Moreover, given the limitations of public funding, any one scientific research program is necessarily pursued at the expense of others, so that there is a proper place for extrascientific influence on the selection of publicly funded research priorities. Creating the proper policy for science depends on an understanding of what constitutes “well-ordered science” under such conditions.

Science in Policy Making

Several positions have been staked out in terms of how science properly contributes to policy making. In many quarters (both scientific and nonscientific) there has been a strong presumption that science can “answer” policy questions with the definitive account and/or solution to a problem.

Science in Policy Making
Science in Policy Making

Although most policy analysts and many scientists now reject any simple version of this belief, it continues to influence the policy-making process. Two basic issues here concern the extent to which science can serve as an assessor or provider of means for nonscientifically determined ends, and whether or not science can assess ends as well as means.

The advancement of external ends has been a vision of modern science since its origins in the work of Francis Bacon, Galileo Galilei, and René Descartes. However, there has been little systematic examination of assumptions about whether in particular cases science is the best way to achieve certain goals.

Does increased scientific knowledge or enhanced technologically efficient action always promote social or personal goods?
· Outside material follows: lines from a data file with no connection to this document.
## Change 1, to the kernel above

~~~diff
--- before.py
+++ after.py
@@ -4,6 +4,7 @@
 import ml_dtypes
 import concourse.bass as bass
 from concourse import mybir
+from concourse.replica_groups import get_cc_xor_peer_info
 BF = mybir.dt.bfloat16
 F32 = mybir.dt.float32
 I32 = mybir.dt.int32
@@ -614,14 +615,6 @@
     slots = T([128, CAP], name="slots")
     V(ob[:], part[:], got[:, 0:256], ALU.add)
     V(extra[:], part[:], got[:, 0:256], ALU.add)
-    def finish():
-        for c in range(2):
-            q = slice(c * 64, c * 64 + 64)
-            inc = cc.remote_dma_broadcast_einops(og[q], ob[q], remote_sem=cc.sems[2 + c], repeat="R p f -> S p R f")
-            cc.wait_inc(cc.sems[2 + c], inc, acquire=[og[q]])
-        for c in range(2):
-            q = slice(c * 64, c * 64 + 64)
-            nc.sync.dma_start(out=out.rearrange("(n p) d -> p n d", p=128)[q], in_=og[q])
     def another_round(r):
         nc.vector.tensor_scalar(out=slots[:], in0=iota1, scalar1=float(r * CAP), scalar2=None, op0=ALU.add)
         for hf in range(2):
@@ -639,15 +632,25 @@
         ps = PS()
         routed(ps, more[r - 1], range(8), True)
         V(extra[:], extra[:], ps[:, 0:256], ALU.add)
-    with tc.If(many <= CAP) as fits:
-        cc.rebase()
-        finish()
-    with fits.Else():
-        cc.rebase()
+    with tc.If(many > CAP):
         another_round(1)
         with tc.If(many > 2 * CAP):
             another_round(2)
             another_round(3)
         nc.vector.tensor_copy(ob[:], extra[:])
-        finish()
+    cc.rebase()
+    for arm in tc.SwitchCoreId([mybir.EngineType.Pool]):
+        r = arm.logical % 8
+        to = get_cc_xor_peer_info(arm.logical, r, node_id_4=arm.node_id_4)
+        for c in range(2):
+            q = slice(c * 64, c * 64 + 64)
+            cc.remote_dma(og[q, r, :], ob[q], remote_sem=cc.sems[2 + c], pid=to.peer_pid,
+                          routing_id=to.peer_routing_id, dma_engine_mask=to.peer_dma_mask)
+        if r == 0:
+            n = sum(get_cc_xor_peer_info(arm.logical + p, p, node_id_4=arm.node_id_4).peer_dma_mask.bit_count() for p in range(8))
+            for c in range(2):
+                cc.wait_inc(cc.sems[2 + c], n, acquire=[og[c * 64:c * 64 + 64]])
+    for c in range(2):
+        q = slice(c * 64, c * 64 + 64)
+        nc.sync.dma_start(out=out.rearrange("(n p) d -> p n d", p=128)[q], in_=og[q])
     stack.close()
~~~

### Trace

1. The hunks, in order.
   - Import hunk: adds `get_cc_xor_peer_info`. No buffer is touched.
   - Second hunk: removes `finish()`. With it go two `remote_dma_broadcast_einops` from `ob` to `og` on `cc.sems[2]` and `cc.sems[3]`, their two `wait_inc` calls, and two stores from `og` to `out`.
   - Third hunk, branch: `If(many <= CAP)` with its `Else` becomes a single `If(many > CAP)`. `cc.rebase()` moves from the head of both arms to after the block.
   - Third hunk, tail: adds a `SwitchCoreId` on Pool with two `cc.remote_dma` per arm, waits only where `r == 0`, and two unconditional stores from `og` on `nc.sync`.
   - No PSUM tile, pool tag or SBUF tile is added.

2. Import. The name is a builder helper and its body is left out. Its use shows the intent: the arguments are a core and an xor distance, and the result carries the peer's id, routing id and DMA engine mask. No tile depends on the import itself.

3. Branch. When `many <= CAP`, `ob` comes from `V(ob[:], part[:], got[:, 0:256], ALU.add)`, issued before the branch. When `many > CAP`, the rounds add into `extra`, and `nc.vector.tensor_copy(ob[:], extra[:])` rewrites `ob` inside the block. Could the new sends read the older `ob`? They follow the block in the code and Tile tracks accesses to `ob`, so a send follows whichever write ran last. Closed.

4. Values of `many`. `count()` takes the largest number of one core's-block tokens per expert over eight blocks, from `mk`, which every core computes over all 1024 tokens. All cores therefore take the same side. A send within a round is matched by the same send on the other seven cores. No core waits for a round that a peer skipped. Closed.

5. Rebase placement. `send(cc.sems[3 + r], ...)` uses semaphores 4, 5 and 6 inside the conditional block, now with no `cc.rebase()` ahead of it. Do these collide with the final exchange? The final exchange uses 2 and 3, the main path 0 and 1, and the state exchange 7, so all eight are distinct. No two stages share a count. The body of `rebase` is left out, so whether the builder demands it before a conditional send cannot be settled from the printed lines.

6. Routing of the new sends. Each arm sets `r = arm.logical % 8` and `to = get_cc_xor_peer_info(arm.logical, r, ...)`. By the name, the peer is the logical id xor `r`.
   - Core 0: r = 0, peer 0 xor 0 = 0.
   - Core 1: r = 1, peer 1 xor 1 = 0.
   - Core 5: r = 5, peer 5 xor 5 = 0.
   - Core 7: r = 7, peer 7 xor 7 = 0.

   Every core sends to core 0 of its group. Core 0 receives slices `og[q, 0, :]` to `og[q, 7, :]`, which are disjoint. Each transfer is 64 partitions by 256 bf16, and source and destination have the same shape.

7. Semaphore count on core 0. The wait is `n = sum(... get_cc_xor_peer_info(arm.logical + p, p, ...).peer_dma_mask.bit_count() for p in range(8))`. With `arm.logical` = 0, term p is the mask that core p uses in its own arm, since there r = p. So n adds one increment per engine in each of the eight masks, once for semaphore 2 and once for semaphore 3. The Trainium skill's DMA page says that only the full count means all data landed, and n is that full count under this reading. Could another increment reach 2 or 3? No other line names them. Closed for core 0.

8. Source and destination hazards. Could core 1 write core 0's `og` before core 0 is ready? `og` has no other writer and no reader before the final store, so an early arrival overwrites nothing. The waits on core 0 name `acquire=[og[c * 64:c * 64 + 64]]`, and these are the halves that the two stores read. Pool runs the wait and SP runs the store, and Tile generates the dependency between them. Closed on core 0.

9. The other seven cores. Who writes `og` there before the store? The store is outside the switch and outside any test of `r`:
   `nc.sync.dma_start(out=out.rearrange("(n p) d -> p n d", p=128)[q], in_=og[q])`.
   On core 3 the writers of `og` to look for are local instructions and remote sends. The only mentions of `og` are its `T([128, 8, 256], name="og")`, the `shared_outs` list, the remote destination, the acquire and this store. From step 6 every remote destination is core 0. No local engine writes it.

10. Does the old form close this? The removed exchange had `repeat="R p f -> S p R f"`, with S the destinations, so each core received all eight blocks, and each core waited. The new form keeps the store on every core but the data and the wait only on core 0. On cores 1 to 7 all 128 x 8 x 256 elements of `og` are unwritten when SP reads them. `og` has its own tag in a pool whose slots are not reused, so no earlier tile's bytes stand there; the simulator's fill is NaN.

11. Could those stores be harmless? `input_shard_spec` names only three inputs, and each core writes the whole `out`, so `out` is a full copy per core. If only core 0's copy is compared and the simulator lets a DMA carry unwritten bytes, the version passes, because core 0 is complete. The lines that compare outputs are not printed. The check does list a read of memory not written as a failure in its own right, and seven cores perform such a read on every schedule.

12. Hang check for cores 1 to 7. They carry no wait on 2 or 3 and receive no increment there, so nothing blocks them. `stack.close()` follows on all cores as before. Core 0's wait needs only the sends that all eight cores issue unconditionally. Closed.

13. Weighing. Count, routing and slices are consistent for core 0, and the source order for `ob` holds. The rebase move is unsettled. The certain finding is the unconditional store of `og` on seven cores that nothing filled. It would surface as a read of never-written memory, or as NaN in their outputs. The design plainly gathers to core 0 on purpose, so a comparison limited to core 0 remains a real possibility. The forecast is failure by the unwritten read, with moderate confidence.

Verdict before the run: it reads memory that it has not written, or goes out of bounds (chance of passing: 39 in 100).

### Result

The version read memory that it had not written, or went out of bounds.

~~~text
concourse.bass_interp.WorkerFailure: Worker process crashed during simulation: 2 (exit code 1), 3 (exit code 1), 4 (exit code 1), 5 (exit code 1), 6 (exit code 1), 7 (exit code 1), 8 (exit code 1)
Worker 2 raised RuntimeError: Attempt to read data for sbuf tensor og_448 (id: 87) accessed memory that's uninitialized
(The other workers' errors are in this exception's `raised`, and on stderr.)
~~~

Information overload can, for instance, actually cyclospora decision making, and the excitements of technology have been known to skew appreciation of other goods.

Francis Bacon
Francis Bacon

At the end of the twentieth century a cadre of scientists and social scientists began to argue that science policy should go beyond the assumption of linearity. Daniel Sarewitz (1996), Donald E. Stokes (1997), and others proposed to examine the publicly stated goals of science funding and then scrutinize whether end-benefit outcomes have been or are likely to be achieved.

While this new science policy is a substantial improvement over the old, it nevertheless limps in one important respect: It accepts whatever social goals may have been given a spain train crash by the existing body politic.

The philosophical analysis of methods for assessing connections between scientific effort and assumed end-benefits deserves attention, but it does not reconsider the worthiness of the proposed ends themselves. Ends must be reflected on as well as means—which is where philosophy has a significant role to play.

Spain train crash
Spain train crash

The most philosophically expansive approach to policy research is what Harold D. Lasswell called the policy sciences. In the course of his long, interdisciplinary career, Lasswell sought to develop a method for the systematic analysis of any policy problem (see Lerner and Lasswell 1951, Lasswell 1971).


Influenced by the Chicago school pragmatism of such thinkers as George Herbert Mead and Charles E. Merriam, Lasswell’s method centers around five intellectual tasks: spain train crash; descriptions of trends; analysis of conditions; projection of future developments; and cyclospora, evaluation, and selection of alternatives.

These tasks are necessary to address intelligently any number of policy issues, whether public or private, from those associated with taxation or warfare to problems of manufacturing and marketing.